In the data, find the word "folded" and copy out every line that has it.

[Stored items]
______

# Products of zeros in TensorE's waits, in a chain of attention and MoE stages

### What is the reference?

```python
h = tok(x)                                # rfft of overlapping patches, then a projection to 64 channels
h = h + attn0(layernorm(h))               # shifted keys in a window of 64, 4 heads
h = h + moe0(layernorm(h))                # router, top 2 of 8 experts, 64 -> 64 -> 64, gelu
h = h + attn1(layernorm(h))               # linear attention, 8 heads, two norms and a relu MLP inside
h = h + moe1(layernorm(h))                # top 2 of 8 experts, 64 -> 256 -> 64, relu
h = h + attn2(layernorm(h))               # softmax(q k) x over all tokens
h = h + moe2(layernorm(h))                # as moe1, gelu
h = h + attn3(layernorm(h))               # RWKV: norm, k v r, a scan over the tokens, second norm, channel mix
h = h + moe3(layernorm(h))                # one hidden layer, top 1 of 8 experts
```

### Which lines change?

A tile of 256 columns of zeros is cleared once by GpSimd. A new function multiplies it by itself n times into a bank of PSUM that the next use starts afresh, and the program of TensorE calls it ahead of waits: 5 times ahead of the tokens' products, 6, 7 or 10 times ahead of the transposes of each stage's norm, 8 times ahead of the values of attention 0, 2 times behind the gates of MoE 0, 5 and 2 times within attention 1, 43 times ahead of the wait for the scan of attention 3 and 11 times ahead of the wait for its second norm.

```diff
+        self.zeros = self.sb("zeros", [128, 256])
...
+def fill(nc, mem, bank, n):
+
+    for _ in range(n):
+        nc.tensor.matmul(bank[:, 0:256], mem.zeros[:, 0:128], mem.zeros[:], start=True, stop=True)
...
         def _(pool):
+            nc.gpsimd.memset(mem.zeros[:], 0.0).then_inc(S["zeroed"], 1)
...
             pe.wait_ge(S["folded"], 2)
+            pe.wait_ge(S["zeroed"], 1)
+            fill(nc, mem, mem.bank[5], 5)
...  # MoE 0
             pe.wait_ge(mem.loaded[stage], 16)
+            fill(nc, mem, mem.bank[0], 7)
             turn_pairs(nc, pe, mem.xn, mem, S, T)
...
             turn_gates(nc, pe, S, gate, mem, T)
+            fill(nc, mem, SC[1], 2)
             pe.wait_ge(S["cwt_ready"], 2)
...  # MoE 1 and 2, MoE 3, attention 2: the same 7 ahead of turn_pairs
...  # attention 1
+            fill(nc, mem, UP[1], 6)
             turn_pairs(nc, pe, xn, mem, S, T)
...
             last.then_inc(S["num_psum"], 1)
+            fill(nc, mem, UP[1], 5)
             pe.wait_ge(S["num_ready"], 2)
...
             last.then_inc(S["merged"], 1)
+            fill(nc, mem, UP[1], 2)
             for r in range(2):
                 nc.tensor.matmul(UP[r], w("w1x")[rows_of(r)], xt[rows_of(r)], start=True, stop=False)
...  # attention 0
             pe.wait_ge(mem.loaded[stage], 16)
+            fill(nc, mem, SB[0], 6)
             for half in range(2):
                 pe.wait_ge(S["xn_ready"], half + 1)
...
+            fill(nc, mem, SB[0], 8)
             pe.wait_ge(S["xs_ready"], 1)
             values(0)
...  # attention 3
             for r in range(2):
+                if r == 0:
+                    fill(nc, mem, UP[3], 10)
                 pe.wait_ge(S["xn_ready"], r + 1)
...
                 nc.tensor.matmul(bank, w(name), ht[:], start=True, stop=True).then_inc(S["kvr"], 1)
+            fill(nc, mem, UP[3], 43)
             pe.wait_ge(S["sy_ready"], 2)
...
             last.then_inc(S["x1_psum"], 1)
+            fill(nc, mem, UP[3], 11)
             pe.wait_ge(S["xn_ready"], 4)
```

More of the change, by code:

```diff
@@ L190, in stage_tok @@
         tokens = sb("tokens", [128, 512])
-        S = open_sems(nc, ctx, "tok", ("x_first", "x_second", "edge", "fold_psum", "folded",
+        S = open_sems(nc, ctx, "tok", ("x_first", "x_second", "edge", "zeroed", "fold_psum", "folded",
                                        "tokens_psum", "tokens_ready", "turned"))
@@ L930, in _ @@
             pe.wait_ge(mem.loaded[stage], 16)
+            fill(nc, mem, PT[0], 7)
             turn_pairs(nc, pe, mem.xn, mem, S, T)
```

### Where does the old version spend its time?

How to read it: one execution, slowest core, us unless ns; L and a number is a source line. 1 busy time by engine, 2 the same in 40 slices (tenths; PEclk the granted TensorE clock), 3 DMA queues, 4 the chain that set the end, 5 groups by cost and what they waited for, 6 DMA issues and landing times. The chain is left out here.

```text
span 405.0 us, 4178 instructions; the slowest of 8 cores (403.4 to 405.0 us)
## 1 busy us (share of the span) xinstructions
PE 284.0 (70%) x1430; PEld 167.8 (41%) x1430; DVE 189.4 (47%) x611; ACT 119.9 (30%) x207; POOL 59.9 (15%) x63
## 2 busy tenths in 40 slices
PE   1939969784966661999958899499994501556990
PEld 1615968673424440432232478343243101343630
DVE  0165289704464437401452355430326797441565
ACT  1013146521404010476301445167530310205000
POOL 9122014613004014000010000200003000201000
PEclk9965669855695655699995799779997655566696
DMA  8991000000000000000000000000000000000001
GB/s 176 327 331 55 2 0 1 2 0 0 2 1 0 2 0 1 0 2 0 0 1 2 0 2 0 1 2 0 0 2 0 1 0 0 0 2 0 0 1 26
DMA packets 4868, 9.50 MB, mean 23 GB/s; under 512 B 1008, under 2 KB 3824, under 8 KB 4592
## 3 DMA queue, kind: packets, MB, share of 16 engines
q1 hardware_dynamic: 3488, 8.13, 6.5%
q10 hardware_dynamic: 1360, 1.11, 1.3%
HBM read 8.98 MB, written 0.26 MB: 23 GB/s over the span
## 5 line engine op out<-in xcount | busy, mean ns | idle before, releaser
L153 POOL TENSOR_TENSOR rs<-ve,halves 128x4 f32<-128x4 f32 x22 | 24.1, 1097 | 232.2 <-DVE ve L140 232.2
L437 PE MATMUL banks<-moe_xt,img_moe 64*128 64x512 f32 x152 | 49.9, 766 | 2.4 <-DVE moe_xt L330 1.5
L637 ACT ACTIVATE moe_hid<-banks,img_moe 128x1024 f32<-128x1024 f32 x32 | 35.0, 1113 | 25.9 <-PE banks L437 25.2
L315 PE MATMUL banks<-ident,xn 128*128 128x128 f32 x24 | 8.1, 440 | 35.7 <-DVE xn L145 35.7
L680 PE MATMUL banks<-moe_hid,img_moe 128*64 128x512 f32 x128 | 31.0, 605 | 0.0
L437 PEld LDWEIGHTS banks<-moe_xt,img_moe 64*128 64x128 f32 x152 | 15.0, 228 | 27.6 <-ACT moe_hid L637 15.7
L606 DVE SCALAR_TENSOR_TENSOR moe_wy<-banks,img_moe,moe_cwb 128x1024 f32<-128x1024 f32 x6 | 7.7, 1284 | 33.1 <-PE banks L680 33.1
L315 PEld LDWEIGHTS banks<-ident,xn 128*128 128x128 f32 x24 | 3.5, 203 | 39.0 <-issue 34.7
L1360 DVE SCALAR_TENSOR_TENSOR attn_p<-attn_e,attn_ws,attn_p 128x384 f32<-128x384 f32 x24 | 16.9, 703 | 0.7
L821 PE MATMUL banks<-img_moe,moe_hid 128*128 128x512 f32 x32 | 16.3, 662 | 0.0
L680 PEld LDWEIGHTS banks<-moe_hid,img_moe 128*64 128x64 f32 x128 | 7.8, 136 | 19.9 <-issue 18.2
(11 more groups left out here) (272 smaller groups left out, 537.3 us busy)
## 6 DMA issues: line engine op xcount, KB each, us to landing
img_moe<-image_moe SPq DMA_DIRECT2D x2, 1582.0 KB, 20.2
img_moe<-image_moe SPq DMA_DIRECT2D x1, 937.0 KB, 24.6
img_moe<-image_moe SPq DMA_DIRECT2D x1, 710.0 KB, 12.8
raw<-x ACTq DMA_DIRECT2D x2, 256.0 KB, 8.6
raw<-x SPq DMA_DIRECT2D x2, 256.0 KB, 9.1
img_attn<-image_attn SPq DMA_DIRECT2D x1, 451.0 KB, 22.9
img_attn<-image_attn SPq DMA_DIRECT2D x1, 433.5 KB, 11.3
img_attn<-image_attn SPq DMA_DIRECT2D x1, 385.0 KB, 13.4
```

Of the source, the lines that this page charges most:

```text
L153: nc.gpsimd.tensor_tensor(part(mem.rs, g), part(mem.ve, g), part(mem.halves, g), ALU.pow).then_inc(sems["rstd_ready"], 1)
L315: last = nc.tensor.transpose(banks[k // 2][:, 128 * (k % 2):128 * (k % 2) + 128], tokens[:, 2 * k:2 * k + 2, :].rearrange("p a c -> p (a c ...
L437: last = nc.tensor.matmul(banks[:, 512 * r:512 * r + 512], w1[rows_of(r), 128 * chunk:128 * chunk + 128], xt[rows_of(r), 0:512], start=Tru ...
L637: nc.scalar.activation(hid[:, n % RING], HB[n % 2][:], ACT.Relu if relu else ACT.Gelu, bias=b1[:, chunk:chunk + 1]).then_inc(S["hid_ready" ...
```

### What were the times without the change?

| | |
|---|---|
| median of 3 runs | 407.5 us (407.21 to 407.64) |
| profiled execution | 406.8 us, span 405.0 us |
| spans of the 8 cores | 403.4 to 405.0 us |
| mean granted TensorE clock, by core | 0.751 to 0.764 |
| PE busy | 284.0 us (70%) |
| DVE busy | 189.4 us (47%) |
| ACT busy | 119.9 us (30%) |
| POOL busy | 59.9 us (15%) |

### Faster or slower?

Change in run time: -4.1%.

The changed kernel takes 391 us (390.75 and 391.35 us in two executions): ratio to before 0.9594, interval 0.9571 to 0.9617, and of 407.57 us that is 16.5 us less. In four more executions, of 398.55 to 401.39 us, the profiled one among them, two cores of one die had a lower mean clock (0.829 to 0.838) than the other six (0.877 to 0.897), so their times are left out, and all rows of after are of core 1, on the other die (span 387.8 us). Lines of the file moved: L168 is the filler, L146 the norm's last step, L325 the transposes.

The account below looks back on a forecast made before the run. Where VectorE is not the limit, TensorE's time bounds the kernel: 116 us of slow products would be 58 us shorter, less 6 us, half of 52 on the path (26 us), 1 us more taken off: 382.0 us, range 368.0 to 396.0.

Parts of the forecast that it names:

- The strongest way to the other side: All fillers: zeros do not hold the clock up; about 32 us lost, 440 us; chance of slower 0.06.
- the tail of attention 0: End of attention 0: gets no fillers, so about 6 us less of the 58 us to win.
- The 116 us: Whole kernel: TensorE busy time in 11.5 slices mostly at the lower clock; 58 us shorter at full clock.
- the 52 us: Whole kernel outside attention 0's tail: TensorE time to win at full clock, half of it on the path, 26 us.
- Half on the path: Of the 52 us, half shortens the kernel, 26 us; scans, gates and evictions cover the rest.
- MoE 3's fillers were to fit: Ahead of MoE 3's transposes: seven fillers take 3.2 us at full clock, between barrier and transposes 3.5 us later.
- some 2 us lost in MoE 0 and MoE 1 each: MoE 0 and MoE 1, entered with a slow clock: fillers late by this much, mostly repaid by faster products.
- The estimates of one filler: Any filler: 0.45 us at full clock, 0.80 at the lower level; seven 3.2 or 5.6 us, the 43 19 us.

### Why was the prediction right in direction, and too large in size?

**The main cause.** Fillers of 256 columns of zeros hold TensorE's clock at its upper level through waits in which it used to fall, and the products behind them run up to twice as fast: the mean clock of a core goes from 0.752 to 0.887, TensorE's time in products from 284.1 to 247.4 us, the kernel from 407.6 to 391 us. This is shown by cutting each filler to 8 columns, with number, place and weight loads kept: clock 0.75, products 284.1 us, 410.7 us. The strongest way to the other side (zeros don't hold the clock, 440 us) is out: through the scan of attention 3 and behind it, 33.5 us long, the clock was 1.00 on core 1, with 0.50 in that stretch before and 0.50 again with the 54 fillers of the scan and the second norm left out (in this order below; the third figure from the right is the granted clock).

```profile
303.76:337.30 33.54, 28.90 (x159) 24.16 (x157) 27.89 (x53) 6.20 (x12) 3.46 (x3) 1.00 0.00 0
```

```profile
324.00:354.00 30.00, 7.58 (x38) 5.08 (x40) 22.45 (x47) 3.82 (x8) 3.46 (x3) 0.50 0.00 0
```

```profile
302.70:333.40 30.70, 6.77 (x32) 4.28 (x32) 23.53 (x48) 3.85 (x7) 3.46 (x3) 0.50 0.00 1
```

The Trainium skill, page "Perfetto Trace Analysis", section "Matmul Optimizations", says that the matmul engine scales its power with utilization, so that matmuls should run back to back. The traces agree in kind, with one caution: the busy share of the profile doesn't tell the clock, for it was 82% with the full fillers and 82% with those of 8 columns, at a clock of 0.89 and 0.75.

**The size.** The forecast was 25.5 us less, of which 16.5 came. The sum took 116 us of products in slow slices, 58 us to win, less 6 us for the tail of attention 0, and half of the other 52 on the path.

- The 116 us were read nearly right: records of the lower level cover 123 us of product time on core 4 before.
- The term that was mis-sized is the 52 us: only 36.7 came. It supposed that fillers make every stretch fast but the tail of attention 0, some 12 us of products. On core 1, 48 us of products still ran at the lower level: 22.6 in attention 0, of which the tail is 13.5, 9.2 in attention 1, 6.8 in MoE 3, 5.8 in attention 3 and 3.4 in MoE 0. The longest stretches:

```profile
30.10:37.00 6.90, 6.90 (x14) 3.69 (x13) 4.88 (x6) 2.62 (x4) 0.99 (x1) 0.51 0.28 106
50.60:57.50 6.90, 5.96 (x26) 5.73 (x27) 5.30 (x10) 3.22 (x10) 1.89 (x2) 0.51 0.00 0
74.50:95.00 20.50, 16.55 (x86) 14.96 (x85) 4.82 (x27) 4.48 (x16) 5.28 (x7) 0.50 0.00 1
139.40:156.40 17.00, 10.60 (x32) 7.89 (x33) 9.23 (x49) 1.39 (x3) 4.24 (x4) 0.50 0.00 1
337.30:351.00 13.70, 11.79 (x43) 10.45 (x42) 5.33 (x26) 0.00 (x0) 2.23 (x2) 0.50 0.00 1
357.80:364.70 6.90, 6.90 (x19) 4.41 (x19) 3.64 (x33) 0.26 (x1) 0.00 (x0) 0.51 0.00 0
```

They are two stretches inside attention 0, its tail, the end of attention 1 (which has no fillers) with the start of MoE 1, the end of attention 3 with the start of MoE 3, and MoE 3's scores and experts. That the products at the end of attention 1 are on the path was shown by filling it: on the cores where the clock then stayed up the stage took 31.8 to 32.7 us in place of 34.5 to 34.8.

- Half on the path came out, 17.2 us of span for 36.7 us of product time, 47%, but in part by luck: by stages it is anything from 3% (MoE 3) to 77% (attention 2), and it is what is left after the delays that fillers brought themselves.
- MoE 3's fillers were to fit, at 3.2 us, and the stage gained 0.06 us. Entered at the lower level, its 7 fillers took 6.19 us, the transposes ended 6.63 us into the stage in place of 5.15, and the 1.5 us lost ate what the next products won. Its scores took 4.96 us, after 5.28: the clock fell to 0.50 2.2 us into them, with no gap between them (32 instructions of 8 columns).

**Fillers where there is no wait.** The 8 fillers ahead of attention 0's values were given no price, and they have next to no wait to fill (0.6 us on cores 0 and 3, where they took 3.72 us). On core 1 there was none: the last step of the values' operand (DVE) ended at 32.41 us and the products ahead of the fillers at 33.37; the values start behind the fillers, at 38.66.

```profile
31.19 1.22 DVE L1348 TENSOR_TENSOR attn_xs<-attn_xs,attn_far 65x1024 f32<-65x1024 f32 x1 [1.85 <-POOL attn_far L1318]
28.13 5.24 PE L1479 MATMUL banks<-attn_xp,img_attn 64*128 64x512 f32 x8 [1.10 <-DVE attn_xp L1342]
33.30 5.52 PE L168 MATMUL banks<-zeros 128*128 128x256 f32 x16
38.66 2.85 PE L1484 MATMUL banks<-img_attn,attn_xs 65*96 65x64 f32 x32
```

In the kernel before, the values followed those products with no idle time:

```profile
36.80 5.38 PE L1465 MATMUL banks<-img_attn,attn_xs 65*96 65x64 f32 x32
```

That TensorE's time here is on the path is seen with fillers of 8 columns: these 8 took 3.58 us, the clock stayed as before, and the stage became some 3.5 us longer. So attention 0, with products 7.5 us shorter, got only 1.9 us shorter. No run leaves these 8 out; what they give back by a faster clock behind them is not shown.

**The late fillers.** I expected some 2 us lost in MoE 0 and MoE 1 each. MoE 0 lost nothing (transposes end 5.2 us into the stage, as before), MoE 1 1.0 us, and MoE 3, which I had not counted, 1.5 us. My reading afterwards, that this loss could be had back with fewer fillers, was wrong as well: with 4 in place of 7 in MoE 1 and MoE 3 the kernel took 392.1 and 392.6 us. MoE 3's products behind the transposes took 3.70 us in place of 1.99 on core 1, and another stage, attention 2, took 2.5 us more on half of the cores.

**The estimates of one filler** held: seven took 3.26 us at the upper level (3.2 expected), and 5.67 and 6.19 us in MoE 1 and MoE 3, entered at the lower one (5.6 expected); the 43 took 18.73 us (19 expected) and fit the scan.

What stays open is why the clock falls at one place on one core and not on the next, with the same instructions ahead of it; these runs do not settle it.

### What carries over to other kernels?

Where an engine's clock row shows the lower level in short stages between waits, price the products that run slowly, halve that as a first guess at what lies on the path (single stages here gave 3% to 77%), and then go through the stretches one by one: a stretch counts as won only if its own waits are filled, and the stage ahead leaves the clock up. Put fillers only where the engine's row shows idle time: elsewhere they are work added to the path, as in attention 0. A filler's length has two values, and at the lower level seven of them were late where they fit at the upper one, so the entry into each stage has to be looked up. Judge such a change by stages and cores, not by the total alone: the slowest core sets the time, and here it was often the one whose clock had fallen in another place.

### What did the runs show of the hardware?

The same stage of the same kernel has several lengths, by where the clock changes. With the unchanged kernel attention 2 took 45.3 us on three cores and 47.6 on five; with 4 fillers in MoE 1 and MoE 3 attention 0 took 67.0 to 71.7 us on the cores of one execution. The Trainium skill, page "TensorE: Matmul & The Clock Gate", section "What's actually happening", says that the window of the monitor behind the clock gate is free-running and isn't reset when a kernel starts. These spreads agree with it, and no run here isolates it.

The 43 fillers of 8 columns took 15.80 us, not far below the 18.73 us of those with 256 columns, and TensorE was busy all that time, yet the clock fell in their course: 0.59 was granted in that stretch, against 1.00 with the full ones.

______

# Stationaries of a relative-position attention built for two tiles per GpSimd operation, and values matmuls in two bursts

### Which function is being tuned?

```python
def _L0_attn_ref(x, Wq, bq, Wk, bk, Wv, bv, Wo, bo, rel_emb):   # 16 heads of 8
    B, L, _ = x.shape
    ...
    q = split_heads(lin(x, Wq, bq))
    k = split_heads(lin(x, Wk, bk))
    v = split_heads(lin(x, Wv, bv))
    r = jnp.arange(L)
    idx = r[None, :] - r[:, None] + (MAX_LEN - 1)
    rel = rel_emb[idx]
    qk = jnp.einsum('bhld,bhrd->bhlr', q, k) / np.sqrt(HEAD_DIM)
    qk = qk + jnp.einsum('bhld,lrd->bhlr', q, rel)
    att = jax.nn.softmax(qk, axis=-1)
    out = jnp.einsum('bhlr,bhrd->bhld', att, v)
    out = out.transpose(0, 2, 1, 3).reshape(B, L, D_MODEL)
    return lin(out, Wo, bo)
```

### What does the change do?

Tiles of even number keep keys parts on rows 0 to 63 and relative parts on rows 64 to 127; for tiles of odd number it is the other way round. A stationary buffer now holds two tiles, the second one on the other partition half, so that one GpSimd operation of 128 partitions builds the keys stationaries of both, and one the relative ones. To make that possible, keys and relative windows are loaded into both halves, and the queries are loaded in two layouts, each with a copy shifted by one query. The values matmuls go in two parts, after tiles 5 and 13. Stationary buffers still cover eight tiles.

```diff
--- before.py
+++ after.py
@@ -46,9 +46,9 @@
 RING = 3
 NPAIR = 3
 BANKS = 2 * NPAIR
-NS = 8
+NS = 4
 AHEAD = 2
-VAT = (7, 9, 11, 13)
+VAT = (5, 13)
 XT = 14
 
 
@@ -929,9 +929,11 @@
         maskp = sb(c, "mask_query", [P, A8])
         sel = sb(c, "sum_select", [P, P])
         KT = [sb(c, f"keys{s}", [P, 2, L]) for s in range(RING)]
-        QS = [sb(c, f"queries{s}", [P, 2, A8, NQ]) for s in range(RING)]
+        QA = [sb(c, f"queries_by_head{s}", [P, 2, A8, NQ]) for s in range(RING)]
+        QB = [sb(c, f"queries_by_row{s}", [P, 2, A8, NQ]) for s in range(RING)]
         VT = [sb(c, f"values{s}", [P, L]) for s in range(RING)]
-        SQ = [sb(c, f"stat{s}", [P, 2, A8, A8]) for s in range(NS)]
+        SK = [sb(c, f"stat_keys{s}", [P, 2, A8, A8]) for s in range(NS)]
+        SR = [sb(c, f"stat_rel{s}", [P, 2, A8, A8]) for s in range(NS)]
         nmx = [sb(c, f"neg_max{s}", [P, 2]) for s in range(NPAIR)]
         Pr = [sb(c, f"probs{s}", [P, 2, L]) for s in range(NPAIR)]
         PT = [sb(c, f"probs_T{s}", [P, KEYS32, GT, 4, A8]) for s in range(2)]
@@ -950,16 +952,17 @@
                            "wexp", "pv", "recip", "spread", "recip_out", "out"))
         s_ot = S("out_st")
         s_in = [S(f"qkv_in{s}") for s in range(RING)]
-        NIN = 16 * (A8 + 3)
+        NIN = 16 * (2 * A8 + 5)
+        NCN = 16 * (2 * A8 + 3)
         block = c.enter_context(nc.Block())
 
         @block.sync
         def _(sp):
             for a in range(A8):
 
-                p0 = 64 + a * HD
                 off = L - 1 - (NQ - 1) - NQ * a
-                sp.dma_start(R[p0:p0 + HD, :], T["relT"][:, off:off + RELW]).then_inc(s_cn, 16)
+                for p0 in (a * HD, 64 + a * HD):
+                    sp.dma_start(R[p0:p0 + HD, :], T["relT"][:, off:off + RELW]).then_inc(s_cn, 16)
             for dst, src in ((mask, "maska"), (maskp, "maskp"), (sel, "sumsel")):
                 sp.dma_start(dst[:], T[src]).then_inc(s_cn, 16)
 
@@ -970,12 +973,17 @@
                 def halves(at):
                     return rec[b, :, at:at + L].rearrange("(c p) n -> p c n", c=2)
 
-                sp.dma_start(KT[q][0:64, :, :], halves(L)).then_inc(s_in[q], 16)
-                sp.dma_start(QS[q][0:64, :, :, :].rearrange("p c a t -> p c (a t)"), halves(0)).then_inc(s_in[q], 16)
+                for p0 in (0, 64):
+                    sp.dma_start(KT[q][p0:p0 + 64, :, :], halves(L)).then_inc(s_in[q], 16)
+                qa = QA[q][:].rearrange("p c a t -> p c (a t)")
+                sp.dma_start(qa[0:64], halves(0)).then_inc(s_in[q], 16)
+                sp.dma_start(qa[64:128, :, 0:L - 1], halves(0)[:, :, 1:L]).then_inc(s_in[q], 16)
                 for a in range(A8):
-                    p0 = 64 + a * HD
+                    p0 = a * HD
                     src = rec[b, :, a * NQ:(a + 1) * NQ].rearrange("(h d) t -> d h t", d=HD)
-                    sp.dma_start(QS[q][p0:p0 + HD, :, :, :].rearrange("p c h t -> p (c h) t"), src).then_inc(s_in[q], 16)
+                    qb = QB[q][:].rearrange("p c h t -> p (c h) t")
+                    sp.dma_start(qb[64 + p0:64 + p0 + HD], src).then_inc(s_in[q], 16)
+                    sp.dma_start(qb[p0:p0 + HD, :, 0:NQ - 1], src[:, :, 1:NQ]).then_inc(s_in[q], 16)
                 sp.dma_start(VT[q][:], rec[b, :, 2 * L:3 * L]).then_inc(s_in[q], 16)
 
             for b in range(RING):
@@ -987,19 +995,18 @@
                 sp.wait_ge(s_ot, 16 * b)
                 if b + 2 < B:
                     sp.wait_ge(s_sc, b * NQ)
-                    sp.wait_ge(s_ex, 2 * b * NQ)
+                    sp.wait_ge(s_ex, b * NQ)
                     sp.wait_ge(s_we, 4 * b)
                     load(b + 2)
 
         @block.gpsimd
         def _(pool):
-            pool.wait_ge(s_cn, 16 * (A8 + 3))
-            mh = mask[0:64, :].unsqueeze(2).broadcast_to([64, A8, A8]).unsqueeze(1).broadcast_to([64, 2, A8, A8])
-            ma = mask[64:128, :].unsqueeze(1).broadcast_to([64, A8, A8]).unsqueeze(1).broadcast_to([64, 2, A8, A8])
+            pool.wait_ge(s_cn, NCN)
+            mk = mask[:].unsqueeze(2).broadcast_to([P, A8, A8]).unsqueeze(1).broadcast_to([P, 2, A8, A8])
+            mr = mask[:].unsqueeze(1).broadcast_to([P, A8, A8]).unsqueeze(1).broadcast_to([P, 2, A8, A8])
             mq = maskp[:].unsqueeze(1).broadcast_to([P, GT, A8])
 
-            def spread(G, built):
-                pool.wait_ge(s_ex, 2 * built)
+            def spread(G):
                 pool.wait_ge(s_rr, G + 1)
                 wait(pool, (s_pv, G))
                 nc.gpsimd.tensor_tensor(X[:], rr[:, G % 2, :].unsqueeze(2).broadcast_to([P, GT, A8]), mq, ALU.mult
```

______

Answer space
             pe.wait_ge(S["folded"], 2)
-        S = open_sems(nc, ctx, "tok", ("x_first", "x_second", "edge", "fold_psum", "folded",
+        S = open_sems(nc, ctx, "tok", ("x_first", "x_second", "edge", "zeroed", "fold_psum", "folded",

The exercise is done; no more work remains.